Conseil à nos auditeurs

Jean-Louis Bourlanges, créée le 05-07-2024

"Je suis un peu embarrassé, car je n’ai pas préparé de brève. Je me contenterai donc d’un conseil : lisez les journaux, et soyez particulièrement attentifs aux programmes, aux absences de programmes, aux esquives. Abordez ce scrutin de dimanche avec le minimum de préjugés et d’idées vagues, et le maximum d’informations sur ce que veut et ce que craint chacun des partis en présence, et surtout, ce qu’ils dissimulent. Car en réalité, ils se caractérisent moins par ce qu’ils disent que par ce qu’ils cachent."


Six pieds sur terre

Isabelle de Gaulmyn, créée le 30-06-2024

"Ce film de Karim Bensalah nous raconte l’histoire de Sofiane, jeune homme d’origine algérienne, qui vit en France, y fait beaucoup la fête, et reçoit soudain une Obligation de Quitter le Territoire Français, car il ne passe pas ses examens universitaires. Pour pouvoir rester en France, il va travailler dans une entreprise de pompes funèbres musulmane.
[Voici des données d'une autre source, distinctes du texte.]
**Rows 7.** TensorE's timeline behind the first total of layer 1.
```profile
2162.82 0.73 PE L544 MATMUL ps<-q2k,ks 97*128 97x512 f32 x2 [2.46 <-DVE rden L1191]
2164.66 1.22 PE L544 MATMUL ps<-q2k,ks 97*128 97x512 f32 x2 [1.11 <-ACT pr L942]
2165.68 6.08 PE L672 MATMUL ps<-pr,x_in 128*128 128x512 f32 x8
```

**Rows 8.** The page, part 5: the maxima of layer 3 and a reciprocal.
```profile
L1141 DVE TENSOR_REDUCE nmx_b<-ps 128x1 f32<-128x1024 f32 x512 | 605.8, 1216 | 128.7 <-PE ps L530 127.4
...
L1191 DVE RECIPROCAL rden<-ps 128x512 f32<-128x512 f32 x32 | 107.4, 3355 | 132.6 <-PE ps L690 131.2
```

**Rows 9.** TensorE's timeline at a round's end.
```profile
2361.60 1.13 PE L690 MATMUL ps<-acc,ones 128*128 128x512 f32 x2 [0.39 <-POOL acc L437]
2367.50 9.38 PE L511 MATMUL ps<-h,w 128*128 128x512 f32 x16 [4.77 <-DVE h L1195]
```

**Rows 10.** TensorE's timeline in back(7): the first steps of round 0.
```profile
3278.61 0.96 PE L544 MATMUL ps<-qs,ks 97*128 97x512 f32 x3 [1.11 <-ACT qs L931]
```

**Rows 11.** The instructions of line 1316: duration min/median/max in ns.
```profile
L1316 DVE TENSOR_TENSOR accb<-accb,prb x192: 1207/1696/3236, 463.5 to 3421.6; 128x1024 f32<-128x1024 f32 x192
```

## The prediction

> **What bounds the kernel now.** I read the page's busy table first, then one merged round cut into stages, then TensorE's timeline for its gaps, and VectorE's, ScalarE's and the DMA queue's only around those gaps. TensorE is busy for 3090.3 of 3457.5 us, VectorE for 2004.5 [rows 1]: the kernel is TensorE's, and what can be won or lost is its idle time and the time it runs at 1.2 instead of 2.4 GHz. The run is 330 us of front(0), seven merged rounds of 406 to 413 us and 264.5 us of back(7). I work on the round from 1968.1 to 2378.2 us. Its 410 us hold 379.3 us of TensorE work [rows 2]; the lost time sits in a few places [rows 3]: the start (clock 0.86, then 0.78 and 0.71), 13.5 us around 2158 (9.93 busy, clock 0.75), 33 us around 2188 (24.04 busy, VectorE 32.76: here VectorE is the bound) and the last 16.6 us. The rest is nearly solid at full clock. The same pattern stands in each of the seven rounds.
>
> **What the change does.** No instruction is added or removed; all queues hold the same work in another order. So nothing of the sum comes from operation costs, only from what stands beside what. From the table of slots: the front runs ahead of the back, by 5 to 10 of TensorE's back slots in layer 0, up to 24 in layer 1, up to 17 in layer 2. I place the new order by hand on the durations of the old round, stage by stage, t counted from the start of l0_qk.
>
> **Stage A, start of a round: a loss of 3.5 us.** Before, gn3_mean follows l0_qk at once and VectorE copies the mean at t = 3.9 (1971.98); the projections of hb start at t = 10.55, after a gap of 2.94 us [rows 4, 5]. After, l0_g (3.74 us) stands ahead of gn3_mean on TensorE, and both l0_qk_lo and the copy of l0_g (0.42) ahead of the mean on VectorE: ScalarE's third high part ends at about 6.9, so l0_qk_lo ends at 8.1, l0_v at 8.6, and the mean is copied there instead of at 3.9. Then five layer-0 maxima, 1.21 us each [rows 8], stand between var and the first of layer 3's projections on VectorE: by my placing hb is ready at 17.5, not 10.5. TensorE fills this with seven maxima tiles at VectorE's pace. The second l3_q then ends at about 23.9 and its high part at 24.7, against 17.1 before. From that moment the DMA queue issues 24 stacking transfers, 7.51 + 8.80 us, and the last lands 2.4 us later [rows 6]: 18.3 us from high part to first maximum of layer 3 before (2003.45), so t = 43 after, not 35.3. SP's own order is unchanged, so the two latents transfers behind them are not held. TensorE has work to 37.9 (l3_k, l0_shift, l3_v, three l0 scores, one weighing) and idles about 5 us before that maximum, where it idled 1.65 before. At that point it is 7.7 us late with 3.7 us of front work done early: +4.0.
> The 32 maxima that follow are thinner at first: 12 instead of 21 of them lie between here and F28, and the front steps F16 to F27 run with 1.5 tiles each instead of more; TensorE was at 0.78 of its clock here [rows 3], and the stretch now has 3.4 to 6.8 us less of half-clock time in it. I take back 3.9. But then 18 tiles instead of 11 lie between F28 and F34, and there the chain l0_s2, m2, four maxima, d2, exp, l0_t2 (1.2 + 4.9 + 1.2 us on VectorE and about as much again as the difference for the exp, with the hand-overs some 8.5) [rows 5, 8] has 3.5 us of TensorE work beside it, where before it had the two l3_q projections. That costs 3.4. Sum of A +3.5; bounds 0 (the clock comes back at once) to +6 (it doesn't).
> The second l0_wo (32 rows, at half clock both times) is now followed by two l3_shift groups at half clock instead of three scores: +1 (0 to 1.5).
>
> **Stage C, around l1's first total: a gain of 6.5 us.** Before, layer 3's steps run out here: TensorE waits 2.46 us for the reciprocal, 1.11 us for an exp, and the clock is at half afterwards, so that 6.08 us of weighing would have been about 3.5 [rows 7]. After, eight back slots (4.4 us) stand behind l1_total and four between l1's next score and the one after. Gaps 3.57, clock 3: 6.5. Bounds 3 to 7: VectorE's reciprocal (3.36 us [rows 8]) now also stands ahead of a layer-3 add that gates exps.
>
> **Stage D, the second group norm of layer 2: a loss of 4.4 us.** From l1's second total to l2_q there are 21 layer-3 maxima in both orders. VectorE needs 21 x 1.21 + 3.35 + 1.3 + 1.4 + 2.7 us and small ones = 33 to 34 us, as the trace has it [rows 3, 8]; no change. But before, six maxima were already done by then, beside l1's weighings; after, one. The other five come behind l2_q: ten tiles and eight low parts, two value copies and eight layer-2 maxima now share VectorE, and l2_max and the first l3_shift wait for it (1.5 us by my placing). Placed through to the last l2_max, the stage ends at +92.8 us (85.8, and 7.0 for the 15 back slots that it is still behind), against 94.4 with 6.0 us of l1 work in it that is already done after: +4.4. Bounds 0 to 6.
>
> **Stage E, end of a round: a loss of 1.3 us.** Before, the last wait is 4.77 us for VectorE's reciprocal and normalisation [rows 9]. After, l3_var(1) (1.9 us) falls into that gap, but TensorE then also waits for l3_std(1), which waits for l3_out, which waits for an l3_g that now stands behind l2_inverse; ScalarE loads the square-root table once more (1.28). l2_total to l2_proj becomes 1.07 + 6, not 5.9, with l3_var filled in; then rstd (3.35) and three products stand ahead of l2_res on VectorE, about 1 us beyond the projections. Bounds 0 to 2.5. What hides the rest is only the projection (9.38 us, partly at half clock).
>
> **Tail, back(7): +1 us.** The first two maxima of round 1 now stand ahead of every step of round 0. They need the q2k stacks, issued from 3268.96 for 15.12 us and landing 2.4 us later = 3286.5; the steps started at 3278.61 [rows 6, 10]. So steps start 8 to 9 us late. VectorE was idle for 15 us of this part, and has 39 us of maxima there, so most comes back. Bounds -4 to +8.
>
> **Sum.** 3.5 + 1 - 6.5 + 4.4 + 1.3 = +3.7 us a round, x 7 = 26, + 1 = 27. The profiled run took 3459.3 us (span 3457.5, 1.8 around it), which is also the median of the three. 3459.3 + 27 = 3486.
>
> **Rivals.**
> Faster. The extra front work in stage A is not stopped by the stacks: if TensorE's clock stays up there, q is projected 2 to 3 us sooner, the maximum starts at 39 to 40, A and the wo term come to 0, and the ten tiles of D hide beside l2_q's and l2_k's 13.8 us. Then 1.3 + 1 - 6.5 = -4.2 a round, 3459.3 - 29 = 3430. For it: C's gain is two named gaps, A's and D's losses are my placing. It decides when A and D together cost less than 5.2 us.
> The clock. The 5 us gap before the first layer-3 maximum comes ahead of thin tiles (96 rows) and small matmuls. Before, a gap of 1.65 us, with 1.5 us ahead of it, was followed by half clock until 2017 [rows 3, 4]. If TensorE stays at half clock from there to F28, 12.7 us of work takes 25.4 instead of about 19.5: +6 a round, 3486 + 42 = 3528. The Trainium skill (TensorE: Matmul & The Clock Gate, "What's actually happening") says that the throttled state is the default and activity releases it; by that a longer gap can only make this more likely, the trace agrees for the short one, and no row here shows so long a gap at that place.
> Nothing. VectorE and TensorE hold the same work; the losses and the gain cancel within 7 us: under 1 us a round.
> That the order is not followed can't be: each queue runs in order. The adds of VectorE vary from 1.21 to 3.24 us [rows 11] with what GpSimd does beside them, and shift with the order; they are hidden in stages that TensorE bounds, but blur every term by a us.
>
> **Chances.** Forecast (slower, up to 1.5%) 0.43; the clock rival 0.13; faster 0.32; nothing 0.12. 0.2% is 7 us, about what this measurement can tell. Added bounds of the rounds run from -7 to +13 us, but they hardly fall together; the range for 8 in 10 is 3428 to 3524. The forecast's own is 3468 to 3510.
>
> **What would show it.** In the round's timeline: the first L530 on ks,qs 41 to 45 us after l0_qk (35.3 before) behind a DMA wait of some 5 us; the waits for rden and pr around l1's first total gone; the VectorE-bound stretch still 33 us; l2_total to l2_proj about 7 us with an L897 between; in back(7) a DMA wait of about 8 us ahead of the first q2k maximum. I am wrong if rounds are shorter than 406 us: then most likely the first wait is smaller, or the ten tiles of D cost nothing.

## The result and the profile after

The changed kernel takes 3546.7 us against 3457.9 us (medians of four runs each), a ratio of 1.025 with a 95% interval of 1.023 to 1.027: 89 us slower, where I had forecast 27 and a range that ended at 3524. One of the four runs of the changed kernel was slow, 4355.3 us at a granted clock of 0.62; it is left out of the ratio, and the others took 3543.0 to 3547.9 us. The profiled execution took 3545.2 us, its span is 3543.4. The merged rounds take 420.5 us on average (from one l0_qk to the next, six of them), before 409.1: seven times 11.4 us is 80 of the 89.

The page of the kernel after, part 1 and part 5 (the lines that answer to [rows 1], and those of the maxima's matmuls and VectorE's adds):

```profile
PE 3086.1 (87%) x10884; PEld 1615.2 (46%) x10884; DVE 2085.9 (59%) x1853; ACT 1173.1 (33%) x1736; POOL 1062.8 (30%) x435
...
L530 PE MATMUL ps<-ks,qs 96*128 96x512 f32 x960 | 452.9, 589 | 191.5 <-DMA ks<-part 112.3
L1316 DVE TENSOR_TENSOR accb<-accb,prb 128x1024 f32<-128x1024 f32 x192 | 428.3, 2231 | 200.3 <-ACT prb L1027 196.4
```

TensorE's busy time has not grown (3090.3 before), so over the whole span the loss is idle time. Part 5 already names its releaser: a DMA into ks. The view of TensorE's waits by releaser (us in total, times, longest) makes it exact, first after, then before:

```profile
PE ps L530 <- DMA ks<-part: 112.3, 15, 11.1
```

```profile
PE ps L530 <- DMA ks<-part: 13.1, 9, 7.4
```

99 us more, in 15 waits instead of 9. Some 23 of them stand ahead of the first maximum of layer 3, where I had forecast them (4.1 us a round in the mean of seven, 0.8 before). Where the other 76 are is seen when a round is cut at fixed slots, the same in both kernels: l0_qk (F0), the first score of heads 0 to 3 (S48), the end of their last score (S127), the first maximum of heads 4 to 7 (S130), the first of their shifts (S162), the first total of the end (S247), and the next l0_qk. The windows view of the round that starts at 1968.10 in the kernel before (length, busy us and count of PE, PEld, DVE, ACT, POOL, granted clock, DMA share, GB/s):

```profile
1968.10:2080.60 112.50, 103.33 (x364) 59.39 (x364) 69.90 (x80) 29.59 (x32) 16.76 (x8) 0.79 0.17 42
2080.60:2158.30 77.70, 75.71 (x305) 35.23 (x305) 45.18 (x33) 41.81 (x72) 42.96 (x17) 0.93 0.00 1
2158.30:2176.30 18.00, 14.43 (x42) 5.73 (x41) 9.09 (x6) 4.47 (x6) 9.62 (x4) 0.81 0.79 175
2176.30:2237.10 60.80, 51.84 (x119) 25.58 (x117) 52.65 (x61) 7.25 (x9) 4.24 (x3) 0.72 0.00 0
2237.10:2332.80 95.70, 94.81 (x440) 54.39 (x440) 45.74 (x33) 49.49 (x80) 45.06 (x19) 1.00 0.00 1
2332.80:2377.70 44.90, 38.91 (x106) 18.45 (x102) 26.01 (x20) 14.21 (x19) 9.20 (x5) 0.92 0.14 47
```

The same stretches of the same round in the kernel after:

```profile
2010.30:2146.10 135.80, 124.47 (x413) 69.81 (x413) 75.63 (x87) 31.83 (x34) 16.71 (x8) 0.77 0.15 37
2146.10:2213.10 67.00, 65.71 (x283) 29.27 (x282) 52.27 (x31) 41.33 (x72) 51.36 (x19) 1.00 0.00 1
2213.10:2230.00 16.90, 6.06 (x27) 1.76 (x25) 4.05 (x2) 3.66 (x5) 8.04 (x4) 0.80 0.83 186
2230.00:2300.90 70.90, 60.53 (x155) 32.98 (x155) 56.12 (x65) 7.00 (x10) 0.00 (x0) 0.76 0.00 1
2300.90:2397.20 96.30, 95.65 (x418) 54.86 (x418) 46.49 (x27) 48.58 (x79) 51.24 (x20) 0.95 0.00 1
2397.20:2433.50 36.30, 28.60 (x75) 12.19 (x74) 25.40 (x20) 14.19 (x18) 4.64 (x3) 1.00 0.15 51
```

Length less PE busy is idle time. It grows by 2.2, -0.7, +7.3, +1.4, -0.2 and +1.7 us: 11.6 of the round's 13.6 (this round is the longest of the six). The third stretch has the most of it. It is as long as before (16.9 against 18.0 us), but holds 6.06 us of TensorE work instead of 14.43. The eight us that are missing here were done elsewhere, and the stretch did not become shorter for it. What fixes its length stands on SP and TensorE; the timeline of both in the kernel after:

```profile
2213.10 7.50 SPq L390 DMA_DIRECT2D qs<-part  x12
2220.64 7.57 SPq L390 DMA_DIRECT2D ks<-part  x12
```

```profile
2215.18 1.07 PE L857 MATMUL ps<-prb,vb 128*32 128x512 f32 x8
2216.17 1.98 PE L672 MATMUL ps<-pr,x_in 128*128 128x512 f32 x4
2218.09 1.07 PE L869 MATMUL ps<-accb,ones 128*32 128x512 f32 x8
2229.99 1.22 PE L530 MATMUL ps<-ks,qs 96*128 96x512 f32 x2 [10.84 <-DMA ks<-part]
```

Le film est très intéressant, et la façon dont l’islam s’occupe du corps des défunts est filmé de façon très belle. A travers ce soin aux défunts, le jeune homme va retrouver une forme d’ancrage dans la société, que sa double identité avait un peu dissipé. Un film qui donne à réfléchir sur la religion, l’identité, la culture, autant de sujets complexes auxquels est confrontée toute une jeunesse."